(Dataset entries)

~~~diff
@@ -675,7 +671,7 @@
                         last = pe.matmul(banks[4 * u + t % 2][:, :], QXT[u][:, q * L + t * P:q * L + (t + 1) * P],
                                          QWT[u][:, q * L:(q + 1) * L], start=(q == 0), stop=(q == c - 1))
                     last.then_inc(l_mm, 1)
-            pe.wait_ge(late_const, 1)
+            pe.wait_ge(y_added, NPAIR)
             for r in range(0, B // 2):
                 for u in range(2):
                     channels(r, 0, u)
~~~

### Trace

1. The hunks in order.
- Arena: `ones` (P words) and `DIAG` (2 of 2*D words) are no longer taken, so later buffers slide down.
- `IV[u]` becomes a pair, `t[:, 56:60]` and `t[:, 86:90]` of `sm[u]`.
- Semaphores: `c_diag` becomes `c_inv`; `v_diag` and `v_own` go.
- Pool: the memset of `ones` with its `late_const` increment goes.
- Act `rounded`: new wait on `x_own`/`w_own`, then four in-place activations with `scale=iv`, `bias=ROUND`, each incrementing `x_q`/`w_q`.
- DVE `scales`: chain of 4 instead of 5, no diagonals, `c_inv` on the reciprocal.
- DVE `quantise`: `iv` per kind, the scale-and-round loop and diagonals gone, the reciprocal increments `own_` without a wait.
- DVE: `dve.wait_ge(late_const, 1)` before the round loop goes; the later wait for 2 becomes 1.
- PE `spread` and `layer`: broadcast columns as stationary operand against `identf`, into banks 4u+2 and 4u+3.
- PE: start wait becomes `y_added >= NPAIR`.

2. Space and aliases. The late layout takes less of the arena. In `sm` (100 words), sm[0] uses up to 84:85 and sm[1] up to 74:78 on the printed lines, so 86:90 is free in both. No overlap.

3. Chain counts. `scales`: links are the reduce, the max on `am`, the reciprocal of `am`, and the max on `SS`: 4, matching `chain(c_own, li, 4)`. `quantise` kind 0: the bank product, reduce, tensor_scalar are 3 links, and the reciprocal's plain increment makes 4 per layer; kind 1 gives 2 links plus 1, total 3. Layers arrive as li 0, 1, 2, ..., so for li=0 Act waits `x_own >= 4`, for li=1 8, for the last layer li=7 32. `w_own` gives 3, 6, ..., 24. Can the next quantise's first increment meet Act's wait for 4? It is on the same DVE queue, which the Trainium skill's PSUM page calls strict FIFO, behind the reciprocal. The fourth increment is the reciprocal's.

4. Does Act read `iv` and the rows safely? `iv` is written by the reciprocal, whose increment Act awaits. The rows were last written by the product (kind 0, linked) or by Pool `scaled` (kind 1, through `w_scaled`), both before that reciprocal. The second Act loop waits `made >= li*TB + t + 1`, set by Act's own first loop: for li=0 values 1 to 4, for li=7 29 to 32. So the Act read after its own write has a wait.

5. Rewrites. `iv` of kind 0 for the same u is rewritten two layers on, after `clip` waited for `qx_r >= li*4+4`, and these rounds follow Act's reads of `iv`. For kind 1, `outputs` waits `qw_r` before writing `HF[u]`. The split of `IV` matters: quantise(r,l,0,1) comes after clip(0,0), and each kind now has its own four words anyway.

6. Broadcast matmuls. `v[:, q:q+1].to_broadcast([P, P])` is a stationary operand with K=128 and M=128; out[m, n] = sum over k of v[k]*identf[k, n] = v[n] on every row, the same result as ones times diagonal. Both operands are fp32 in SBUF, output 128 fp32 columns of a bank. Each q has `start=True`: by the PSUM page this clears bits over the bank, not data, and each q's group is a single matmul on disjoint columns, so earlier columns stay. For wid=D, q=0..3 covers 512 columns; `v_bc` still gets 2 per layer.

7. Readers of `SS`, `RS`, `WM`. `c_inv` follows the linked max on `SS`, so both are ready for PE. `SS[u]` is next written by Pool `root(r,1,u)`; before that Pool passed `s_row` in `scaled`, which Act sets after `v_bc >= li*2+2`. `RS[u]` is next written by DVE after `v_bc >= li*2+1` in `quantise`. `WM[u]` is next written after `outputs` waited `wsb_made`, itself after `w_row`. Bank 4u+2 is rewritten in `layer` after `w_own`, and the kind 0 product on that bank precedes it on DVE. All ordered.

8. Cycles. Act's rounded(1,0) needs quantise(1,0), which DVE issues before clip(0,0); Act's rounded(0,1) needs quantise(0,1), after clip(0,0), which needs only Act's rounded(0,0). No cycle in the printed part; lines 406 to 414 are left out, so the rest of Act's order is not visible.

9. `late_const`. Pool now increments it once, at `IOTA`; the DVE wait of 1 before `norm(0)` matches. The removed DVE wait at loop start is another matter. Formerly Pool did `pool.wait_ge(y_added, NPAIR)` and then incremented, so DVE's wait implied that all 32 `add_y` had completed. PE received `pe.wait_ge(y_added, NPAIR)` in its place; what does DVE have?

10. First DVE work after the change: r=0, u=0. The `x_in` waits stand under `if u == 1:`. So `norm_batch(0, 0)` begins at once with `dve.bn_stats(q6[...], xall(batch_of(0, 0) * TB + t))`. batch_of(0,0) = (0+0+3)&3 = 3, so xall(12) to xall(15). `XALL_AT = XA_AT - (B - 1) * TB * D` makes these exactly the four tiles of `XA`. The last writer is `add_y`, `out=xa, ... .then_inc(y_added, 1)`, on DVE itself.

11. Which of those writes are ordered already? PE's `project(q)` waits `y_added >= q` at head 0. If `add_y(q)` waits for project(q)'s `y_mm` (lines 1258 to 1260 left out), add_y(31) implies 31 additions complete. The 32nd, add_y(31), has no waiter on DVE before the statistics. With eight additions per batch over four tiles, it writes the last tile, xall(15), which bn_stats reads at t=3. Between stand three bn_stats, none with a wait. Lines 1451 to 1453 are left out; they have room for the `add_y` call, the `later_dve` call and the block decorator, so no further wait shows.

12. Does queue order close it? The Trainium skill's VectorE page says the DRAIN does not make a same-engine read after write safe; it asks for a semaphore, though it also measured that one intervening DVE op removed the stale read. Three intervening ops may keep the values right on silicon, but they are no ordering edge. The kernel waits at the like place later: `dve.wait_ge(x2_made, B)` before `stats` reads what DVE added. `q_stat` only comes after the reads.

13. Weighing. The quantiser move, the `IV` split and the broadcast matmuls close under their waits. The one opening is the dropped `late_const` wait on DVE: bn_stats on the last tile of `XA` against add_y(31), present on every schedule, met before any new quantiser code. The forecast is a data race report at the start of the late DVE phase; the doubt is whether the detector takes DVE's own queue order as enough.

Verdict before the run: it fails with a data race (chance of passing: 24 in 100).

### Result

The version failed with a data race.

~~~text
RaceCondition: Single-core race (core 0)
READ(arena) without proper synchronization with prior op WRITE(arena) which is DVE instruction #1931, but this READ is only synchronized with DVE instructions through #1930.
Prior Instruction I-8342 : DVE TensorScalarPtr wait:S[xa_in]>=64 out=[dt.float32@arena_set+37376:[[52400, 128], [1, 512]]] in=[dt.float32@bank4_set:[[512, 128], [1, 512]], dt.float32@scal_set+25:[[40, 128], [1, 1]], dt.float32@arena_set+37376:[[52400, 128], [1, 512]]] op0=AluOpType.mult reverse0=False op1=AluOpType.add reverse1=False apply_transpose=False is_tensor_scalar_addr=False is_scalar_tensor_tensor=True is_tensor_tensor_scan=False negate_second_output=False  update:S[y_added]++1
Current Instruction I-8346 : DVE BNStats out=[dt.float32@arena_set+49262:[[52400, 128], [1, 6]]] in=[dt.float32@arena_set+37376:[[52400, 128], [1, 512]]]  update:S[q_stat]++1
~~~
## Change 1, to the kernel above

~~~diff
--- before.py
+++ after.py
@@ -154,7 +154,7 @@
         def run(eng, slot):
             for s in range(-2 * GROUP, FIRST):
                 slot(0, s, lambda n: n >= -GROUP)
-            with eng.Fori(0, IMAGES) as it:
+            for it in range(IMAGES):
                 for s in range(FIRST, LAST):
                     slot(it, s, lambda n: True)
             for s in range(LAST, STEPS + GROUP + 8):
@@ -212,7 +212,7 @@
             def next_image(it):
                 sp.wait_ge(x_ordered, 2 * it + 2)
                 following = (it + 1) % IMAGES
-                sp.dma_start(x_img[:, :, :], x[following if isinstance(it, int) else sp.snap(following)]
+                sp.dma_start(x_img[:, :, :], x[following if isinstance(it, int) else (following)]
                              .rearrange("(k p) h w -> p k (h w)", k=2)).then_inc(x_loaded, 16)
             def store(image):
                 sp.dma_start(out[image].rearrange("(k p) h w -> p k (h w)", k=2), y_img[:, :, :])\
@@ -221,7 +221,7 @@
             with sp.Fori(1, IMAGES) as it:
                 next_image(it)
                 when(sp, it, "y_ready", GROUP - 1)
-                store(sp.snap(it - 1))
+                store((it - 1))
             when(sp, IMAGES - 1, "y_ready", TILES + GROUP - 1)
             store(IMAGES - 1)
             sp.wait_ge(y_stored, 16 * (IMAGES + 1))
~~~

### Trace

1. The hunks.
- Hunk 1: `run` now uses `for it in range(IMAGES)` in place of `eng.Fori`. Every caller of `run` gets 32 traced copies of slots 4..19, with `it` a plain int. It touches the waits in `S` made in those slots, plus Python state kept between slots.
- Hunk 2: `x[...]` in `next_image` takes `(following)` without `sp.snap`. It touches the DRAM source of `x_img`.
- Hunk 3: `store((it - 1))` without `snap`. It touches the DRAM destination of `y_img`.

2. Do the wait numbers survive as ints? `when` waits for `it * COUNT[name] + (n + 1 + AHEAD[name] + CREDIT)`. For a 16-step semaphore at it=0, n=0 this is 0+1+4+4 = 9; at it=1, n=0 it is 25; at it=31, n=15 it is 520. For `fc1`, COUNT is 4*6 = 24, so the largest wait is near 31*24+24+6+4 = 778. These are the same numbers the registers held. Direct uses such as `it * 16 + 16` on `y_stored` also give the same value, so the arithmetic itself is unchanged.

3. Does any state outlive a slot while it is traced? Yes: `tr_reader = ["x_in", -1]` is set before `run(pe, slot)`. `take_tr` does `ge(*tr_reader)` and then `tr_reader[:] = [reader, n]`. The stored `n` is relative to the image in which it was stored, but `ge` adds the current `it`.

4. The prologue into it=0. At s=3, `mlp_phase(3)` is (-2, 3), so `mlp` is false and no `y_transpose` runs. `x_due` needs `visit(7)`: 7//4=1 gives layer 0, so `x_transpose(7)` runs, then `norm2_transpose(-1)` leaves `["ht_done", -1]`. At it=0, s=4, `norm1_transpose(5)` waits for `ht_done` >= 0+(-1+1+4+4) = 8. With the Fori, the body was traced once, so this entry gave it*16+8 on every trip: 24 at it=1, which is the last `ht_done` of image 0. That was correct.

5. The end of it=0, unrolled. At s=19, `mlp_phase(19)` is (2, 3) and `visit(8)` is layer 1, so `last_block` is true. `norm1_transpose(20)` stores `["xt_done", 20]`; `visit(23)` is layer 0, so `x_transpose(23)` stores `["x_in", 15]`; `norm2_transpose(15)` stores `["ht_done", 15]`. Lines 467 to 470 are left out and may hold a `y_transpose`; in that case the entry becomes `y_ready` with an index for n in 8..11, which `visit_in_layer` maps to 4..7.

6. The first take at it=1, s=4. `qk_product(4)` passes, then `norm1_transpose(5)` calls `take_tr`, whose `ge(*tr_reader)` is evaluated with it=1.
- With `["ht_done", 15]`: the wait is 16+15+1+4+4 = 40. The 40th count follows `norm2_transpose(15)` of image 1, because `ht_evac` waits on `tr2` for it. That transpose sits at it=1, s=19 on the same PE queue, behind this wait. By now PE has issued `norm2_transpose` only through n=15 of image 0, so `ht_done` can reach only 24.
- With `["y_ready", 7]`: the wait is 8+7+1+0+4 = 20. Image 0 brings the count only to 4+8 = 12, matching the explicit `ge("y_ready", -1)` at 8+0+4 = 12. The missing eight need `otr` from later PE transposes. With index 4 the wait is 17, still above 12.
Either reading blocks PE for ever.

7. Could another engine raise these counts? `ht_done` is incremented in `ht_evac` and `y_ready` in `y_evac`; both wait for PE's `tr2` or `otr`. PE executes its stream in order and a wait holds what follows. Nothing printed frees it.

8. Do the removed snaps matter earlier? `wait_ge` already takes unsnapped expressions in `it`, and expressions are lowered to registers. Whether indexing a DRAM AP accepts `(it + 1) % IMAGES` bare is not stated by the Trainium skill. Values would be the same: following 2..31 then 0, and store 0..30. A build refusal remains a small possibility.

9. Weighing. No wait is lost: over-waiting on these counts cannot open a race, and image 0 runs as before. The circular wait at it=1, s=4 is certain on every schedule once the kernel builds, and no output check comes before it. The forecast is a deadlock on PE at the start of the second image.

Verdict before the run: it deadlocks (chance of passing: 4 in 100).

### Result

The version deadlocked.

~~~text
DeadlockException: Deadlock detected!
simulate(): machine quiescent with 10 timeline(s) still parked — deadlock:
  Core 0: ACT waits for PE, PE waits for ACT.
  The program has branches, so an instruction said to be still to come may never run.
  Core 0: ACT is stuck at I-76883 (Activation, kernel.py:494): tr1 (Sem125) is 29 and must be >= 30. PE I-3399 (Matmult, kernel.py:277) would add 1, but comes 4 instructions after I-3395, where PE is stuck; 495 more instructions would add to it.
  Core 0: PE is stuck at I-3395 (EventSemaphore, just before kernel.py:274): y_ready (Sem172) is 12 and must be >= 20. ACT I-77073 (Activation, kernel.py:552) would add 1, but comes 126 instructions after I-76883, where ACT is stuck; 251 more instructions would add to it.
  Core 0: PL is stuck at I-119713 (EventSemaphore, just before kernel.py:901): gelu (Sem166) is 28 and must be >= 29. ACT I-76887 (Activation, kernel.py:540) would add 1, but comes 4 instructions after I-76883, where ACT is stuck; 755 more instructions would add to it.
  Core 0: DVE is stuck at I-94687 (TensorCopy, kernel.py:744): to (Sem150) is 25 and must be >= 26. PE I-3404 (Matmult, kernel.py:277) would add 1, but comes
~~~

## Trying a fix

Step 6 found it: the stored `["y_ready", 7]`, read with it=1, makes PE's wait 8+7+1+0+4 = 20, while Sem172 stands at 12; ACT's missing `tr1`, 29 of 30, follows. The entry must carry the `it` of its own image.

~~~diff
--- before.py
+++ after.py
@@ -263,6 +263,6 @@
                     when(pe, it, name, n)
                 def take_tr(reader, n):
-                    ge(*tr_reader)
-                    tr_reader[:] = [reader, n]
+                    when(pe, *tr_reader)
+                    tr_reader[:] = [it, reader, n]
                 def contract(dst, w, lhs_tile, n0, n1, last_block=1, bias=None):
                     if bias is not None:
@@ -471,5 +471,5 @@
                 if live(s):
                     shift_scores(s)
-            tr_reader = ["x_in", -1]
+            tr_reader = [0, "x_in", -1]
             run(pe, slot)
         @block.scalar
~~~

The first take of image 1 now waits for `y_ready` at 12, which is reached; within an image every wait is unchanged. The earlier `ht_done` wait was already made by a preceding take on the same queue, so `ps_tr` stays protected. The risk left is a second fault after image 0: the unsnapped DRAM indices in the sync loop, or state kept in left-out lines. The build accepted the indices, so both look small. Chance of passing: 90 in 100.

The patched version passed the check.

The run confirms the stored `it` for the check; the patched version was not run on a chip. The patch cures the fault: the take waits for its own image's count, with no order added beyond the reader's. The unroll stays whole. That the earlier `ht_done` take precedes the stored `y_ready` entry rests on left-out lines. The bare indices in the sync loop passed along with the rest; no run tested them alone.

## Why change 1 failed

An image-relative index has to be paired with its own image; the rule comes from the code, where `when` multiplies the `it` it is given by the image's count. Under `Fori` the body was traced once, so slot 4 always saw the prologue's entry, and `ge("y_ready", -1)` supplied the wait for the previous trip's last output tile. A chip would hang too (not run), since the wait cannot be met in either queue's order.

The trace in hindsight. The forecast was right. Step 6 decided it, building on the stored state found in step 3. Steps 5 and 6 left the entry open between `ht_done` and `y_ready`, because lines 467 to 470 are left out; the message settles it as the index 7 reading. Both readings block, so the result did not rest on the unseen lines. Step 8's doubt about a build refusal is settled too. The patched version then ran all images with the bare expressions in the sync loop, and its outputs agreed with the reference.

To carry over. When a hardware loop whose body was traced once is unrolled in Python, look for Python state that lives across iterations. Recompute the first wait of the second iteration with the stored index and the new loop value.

| Directions |
Write out, from the lines above, only those from the line with "13. Weighing. The" to the line with "Current Instruction I-8346", exactly as given, including the first and the last.

| Exercise response |
13. Weighing. The quantiser move, the `IV` split and the broadcast matmuls close under their waits. The one opening is the dropped `late_const` wait on DVE: bn_stats on the last tile of `XA` against add_y(31), present on every schedule, met before any new quantiser code. The forecast is a data race report at the start of the late DVE phase; the doubt is whether the detector takes DVE's own queue order as enough.

Verdict before the run: it fails with a data race (chance of passing: 24 in 100).

### Result

The version failed with a data race.

~~~text
RaceCondition: Single-core race (core 0)
READ(arena) without proper synchronization with prior op WRITE(arena) which is DVE instruction #1931, but this READ is only synchronized with DVE instructions through #1930.
Prior Instruction I-8342 : DVE TensorScalarPtr wait:S[xa_in]>=64 out=[dt.float32@arena_set+37376:[[52400, 128], [1, 512]]] in=[dt.float32@bank4_set:[[512, 128], [1, 512]], dt.float32@scal_set+25:[[40, 128], [1, 1]], dt.float32@arena_set+37376:[[52400, 128], [1, 512]]] op0=AluOpType.mult reverse0=False op1=AluOpType.add reverse1=False apply_transpose=False is_tensor_scalar_addr=False is_scalar_tensor_tensor=True is_tensor_tensor_scan=False negate_second_output=False  update:S[y_added]++1
Current Instruction I-8346 : DVE BNStats out=[dt.float32@arena_set+49262:[[52400, 128], [1, 6]]] in=[dt.float32@arena_set+37376:[[52400, 128], [1, 512]]]  update:S[q_stat]++1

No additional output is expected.